When is the Best Time to Sleep?

According to Dr. Pujan Parikh, a consultant for pulmonary medicine, the ideal sleeping time varies based on your circadian rhythm. Scientifically, the window between 10 pm to midnight is considered the best time to sleep. Calculate your wake-up time, ensuring you get the recommended 7-8 hours of uninterrupted sleep for your age group.

The Toll of Sleeping Late on Your Body

Burning the midnight oil might seem harmless, but it can increase the risk of heart issues and trigger unnecessary cravings. Dr. Parikh explains how irregular sleep patterns can lead to sudden weight gain and long-term cardiovascular complications.
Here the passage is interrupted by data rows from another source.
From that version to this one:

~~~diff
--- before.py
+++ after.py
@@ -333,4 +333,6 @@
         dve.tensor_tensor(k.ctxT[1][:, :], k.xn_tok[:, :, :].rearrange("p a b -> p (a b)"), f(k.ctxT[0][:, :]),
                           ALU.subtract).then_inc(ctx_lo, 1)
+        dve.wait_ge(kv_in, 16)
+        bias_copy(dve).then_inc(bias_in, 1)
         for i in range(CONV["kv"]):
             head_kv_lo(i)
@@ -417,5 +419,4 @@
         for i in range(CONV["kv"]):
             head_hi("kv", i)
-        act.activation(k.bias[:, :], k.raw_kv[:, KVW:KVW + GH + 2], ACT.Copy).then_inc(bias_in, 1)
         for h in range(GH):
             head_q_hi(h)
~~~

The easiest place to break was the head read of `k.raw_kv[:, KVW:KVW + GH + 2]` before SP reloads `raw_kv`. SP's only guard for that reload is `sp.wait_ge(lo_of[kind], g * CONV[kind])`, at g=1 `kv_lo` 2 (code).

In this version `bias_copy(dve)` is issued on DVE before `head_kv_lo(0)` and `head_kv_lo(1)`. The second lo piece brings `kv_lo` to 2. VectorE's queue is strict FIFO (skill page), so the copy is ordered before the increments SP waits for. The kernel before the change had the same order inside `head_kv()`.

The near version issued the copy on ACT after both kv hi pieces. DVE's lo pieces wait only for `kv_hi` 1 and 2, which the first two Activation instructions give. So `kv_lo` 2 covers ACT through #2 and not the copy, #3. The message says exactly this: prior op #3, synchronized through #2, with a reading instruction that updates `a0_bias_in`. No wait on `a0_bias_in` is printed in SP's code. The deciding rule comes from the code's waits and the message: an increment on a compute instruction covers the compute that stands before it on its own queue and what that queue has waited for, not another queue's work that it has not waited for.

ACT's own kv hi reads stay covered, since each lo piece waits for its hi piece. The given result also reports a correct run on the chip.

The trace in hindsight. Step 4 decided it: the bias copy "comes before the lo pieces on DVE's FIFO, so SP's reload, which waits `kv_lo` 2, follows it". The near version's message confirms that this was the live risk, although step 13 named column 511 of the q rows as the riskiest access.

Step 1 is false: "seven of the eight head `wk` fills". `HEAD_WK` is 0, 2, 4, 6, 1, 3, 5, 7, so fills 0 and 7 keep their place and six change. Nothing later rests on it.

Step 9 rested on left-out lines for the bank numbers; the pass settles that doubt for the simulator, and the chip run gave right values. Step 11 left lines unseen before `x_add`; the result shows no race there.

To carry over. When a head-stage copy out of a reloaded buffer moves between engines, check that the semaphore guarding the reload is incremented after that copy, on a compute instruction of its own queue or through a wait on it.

Foods for a Good Night’s Sleep

Discover the healing virtues of a warm glass of milk, a potent source of tryptophan. Learn to avoid caffeinated stimulants, including hidden caffeine in tea and soda. Say goodbye to snacks that spike blood sugar levels and opt for sleep-inducing choices.

What to Do If You Can’t Sleep

Facing insomnia? Don’t get discouraged. Learn to switch things up if you’re tossing and turning after 30 minutes. Explore the world of sleep apps and find the perfect solution to your nighttime restlessness.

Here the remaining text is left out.